Description of the change
This increases the default timeout for autopilot test runs to 'long', which is currently defined as 30 seconds. This is intended to prevent bug 369990, but it will affect all timeouts for autopilot, including wait_select's, which are currently timing out after the default timeout of 10 seconds. This could cause tests to take an additional 20 seconds to fail (when they do).
Test case authors that require or expect the default timeout would also be affected. In general waiting longer shouldn't impose any additional risk beyond taking longer to fail (any assertions made on a specific time should already be defined inside a test). This is somewhat a heavy handed approach towards fixing the bug, and if possible perhaps it could be applied on a individual testsuite basis.

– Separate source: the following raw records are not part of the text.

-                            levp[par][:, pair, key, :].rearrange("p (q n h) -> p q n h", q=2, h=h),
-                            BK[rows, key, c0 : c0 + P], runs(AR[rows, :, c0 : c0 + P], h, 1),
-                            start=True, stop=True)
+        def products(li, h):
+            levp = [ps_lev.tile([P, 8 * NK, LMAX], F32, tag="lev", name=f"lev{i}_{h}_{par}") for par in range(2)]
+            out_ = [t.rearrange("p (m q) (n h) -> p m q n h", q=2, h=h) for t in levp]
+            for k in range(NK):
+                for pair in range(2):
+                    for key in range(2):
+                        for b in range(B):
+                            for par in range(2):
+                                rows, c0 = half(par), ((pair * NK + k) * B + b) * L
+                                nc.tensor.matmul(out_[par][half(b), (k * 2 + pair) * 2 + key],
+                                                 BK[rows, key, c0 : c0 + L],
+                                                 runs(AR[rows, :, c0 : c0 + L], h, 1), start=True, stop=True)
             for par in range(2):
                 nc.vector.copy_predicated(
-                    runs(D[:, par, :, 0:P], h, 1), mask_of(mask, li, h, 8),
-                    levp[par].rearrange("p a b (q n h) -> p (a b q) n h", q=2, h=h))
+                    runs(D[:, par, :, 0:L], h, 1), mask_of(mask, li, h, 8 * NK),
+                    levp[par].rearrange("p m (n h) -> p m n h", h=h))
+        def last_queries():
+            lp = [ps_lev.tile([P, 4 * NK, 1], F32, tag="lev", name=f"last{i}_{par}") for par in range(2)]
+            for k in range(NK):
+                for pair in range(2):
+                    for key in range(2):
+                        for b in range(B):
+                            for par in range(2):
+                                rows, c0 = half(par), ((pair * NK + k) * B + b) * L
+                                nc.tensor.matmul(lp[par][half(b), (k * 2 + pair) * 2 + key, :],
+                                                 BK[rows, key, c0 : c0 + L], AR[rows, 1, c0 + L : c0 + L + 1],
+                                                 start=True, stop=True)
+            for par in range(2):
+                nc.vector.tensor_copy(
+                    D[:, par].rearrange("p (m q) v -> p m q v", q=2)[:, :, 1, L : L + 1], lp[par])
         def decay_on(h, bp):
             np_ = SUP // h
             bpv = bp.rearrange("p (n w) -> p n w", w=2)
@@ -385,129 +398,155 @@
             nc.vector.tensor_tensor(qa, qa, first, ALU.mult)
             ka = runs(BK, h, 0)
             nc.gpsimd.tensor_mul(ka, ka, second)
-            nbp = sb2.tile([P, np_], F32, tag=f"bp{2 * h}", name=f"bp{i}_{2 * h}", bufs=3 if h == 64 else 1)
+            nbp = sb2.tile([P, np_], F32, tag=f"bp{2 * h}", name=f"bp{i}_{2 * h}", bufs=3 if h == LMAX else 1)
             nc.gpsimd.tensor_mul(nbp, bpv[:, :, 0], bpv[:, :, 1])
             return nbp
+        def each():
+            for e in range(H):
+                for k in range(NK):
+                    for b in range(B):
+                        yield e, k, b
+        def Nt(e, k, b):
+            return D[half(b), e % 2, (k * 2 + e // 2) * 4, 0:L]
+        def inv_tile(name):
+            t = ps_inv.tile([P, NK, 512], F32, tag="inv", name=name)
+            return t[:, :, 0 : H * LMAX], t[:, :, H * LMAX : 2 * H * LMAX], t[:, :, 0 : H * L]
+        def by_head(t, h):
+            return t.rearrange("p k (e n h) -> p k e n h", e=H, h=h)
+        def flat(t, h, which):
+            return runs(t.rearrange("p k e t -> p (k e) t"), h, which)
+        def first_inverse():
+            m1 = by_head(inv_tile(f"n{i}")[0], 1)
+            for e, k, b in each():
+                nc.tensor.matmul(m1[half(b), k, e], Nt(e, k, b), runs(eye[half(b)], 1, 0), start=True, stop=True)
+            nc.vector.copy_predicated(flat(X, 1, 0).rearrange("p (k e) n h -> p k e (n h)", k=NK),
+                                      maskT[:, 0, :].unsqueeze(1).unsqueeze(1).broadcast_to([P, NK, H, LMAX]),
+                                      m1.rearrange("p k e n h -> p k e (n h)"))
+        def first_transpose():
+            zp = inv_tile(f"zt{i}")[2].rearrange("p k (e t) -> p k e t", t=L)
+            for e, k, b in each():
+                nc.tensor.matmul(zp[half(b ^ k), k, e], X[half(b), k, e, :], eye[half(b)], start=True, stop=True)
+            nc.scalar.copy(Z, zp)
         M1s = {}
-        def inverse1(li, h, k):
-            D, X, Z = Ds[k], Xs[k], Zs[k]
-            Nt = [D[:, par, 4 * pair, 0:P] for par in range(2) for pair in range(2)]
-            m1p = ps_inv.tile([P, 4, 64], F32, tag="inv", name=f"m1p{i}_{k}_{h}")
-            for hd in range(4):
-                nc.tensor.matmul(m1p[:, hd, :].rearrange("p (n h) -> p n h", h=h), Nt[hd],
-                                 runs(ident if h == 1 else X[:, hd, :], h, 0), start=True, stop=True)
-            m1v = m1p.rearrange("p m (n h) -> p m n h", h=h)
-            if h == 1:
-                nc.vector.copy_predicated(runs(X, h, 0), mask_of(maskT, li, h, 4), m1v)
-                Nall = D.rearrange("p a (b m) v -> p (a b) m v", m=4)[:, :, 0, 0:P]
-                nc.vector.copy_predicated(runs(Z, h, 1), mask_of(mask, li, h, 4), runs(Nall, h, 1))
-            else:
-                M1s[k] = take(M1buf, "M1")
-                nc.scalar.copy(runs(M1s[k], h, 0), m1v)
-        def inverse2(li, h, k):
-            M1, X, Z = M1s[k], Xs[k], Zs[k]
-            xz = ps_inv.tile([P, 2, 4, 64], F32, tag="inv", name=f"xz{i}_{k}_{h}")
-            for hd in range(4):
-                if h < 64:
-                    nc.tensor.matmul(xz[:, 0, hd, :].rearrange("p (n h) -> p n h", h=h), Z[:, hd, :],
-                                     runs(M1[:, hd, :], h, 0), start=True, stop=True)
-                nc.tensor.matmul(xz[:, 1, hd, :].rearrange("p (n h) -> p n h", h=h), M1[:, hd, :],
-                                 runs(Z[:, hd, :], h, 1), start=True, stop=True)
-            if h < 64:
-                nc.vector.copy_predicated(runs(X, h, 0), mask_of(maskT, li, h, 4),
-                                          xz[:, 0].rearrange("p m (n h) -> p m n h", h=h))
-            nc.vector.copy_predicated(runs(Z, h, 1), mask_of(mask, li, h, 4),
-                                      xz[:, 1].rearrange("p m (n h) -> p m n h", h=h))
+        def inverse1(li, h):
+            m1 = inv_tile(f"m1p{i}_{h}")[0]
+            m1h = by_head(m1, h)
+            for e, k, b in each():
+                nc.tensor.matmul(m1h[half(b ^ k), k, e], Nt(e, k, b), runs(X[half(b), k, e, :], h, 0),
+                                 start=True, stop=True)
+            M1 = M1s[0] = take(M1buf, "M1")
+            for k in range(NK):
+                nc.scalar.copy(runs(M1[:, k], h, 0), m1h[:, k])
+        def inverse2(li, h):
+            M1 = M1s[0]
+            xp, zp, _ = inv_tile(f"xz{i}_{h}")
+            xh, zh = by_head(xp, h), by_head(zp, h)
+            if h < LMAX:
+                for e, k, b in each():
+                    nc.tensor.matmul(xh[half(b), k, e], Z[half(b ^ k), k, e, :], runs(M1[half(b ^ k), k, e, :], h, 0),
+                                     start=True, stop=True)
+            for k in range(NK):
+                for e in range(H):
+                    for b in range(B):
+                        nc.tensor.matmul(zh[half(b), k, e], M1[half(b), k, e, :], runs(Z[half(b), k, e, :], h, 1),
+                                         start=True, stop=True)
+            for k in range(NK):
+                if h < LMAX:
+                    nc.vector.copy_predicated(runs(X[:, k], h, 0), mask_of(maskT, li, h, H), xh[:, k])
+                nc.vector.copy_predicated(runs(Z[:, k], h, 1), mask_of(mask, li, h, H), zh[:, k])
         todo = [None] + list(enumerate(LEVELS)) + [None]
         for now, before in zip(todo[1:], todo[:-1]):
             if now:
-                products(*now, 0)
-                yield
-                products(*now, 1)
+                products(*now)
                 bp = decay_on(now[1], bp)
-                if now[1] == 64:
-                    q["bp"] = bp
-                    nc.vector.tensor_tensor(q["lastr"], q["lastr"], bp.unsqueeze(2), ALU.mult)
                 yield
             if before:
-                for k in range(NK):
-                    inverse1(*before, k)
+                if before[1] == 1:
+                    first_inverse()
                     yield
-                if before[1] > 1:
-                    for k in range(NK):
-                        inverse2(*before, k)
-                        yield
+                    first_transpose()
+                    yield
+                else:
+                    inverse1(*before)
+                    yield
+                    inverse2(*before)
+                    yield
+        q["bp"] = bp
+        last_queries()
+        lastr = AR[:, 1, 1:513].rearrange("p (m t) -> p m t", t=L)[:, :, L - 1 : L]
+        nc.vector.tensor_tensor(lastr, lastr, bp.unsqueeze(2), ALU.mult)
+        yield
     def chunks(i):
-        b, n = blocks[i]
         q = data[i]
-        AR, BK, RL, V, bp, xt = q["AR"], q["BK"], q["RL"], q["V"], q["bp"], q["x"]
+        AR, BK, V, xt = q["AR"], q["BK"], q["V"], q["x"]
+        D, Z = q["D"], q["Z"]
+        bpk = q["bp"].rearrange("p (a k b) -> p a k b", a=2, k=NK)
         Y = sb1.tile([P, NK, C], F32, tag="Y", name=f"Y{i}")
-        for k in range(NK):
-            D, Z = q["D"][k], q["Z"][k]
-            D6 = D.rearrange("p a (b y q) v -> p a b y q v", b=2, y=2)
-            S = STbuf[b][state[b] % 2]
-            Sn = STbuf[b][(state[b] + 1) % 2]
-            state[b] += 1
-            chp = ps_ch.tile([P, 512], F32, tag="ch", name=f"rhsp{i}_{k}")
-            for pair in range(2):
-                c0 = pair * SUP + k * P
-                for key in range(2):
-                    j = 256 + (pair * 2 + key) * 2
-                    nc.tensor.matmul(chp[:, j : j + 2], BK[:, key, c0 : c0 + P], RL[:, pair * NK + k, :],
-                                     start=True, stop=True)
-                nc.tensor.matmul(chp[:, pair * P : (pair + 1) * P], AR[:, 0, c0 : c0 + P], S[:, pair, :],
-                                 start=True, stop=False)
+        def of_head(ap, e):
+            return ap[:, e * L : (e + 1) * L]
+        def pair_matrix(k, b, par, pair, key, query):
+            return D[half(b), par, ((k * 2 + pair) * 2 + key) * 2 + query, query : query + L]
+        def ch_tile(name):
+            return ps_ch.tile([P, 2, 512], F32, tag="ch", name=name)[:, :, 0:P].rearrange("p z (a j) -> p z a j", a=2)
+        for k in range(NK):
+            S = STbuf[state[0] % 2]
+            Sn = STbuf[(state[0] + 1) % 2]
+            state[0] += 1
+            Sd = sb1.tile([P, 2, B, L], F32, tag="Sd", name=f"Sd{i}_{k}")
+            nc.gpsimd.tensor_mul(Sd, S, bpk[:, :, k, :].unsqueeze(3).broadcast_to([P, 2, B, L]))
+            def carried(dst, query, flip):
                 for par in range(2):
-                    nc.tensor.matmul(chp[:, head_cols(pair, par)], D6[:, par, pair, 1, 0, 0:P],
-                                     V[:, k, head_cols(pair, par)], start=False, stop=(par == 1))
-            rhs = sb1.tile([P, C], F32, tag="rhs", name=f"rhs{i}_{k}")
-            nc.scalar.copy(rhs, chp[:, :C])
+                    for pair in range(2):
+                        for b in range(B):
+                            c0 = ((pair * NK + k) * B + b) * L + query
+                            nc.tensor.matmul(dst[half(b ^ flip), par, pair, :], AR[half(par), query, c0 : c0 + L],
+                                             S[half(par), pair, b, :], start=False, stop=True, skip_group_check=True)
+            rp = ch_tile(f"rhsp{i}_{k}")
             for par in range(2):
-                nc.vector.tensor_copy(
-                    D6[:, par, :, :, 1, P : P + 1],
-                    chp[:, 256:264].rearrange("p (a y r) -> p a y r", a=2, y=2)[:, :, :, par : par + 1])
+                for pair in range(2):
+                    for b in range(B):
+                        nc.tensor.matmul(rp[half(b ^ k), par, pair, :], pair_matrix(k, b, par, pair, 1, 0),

The underlying causes for why applications don't launch within 10 seconds is concerning and worthy of study, but that is outside of the scope of running these tests. I would rather see more reflective results of the application than using it as a proxy to potential app startup performance concerns. As to tests not reflecting reality and hiding long startup issues, I would only point out the apps incur some additional overhead to load with autopilot (including memory), and thus take longer to launch than launching an application without introspection. Thus this is not reflective of a real world user experience from the start.
If the QA team is happy that this doesn't cause unintended side effects, then I'm happy to merge it. Are we sure this isn't just masking a real bug that recently came up though? Have you been able to prove if this actually helps the situation?